Same problem, using minio.
@rlex @DrissiReda Sorry, I forgot to give an update. I don't use Minio. In my case the problem was solved by replacing Fluent Bit with Promtail.
Didn't you figure out the problem with fluentbit? because that's what I'm using but I can't change it since I use it for other stuff
@DrissiReda No, I didn't. Maybe I'll test it again when i have more time.
Hi! This issue has been automatically marked as stale because it has not had any activity in the past 30 days.
We use a stalebot among other tools to help manage the state of issues in this project. A stalebot can be very useful in closing issues in a number of cases; the most common is closing issues or PRs where the original reporter has not responded.
Stalebots are also emotionless and cruel and can close issues which are still very relevant.
If this issue is important to you, please add a comment to keep it open. More importantly, please add a thumbs-up to the original issue entry.
We regularly sort for closed issues which have a stale
label sorted by thumbs up.
We may also:
- Mark issues as
revivable
if we think it's a valid issue but isn't something we are likely to prioritize in the future (the issue will still remain closed). - Add a
keepalive
label to silence the stalebot if the issue is very common/popular/important.
We are doing our best to respond, organize, and prioritize all issues but it can be a challenging task, our sincere apologies if you find yourself at the mercy of the stalebot.
seeing the same with latest loki and latest fluentbit , per doc 'loki output' config, and lots of lots of missing logs
We have the same situation.

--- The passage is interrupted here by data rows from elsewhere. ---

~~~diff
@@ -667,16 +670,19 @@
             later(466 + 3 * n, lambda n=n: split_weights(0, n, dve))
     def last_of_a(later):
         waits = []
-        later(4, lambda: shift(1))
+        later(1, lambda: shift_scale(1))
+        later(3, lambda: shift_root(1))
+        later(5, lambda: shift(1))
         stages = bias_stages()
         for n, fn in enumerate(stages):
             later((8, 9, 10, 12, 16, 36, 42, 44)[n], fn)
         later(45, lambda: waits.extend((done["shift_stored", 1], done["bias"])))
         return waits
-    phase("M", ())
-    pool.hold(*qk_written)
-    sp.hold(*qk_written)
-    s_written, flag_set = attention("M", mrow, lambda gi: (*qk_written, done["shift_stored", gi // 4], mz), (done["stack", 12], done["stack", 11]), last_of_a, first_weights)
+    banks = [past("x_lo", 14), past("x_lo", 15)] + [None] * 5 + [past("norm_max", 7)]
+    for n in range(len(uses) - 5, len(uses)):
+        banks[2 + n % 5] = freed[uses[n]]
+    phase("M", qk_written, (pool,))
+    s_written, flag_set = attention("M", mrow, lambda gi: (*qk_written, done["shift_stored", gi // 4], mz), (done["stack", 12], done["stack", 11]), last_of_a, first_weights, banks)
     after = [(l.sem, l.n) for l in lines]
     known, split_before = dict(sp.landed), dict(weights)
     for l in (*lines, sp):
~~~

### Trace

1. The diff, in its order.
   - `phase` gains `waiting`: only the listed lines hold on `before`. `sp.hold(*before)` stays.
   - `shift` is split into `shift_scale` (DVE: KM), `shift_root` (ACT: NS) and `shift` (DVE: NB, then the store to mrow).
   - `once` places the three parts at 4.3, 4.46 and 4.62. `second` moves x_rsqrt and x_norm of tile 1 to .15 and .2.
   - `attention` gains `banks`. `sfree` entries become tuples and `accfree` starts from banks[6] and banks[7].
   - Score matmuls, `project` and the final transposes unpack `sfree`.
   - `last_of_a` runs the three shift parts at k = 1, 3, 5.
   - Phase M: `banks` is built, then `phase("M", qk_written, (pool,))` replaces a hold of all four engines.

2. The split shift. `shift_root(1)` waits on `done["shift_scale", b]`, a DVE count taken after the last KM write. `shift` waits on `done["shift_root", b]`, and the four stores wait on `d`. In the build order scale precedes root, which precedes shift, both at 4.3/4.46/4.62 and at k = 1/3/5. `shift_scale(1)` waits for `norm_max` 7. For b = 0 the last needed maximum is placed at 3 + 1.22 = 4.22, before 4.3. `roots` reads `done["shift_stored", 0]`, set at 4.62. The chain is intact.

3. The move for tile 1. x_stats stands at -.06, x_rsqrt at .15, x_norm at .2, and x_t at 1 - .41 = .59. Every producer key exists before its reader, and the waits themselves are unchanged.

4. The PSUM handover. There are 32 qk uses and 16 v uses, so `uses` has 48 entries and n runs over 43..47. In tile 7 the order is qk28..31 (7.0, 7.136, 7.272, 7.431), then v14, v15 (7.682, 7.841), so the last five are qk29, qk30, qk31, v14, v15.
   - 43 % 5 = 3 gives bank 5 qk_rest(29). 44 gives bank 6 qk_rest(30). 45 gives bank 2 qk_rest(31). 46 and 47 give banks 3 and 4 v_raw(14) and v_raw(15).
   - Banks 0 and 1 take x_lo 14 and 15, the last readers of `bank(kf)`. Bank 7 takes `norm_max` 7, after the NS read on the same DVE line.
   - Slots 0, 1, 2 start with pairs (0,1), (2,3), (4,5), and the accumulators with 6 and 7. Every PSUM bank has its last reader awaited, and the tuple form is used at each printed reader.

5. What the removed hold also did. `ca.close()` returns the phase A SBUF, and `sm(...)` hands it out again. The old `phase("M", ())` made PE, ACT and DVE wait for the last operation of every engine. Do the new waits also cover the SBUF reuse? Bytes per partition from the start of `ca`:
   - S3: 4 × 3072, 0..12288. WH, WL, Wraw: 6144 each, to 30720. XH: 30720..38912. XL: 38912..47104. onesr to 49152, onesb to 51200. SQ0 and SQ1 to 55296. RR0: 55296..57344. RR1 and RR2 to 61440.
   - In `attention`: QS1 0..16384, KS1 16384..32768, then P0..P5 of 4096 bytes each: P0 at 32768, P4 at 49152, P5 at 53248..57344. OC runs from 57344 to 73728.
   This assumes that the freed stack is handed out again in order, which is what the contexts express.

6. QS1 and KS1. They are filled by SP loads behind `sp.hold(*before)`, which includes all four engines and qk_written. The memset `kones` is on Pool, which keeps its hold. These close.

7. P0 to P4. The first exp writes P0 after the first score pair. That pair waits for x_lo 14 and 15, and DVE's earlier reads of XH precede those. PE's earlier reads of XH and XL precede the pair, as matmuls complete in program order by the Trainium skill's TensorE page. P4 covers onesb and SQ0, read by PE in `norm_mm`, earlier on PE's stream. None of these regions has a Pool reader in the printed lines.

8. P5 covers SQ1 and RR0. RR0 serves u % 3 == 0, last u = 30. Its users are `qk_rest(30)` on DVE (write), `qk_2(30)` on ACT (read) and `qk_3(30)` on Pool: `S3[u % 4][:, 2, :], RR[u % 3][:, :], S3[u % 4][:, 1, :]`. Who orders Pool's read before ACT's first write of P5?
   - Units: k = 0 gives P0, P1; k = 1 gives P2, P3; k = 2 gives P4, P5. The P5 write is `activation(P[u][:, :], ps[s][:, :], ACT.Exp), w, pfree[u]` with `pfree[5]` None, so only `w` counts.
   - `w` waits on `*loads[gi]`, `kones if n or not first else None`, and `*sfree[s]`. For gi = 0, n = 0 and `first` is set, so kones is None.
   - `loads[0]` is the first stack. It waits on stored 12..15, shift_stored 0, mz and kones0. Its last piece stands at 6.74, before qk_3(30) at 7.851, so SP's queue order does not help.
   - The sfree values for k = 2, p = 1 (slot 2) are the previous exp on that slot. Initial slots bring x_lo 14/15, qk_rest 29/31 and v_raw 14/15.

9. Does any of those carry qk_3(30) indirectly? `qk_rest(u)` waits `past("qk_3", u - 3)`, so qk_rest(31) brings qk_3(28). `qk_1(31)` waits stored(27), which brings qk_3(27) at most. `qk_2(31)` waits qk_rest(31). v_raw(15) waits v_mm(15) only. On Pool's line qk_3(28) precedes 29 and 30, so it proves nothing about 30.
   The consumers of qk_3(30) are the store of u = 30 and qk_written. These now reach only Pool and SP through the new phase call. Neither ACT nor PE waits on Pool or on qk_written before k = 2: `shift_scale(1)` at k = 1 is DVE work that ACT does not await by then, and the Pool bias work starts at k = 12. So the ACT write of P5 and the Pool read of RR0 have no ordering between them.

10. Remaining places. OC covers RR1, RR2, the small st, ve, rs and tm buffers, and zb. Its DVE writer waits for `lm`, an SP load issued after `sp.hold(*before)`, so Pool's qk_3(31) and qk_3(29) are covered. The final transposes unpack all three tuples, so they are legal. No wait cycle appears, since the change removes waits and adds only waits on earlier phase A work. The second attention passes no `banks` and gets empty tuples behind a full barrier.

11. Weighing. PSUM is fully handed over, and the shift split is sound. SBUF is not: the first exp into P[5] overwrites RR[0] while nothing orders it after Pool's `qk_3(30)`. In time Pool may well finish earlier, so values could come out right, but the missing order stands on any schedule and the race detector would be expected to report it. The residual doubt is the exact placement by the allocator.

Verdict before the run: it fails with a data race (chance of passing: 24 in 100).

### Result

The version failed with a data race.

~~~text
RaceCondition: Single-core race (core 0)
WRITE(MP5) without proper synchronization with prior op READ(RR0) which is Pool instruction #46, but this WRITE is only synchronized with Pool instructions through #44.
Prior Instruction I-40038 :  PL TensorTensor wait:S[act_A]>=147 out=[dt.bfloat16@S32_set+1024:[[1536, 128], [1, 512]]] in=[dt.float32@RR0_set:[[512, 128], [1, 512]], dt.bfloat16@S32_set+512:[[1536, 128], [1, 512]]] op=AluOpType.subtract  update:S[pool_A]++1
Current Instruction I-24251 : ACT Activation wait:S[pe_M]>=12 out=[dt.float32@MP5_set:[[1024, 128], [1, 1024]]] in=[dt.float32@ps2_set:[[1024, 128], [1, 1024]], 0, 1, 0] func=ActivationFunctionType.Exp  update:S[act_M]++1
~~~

With promtail we see all logs, with fluentbit-loki we are missing some. It seams to me that some streams are broken after some time
see https://github.com/grafana/loki/issues/4221
I'm running Loki 2.6.1 and Fluentbit 1.9.5 and I'm missing logs. There are no error messages. Sometimes they are there and sometimes they aren't. I guess the workaround is to use promtail. Unfortunately promtail uses a lot of CPU at times. oh well
My workaround is to use the fluent-bit-loki-plugin
Have the same situation.
seeing the same. fluentbit->cloudwatch/loki; cloudwatch has everything, loki does not.
Same or similar, we run latest Loki and a fluent-bit (also promtail) with Minio as storage... But in our case different Loki instances return different data. Consistently the same data from the same Loki-instance, though.
Seeing a similar issue. Vector --> ElasticSearch/Loki. ElasticSearch has full logs, Loki does not
Similar problem. I use efk and grafana loki with filesystem as storage. ElasticSearch has full logs, but grafana loki display 2h old logs only. Loki version: 2.6.1
I came across this issue having a similar problem with Vector.
We have a set of hosts sending logs from just a few services, and two of those hosts are test hosts where not much is logged. It seems like the two quiet hosts disappear entirely after a while (a query with {host="foo"} has no recent hits), while the ones that generate more frequent logs remain query-able.
Looking at the errors in the original report, it seems like Loki closes idle connections after a while so that clients need to reestablish the connection after a certain period of idleness? Maybe there's a client-side setting that will periodically wake up the connection.
Similar problem. We use fluent-bit to send logs to both fluentd and loki. Fluentd has all the logs but loki is missing some. There are no error logs in either Loki or Fluent-bit related to this. Has anybody found the issue or fixed this without switching to promtail for log collection?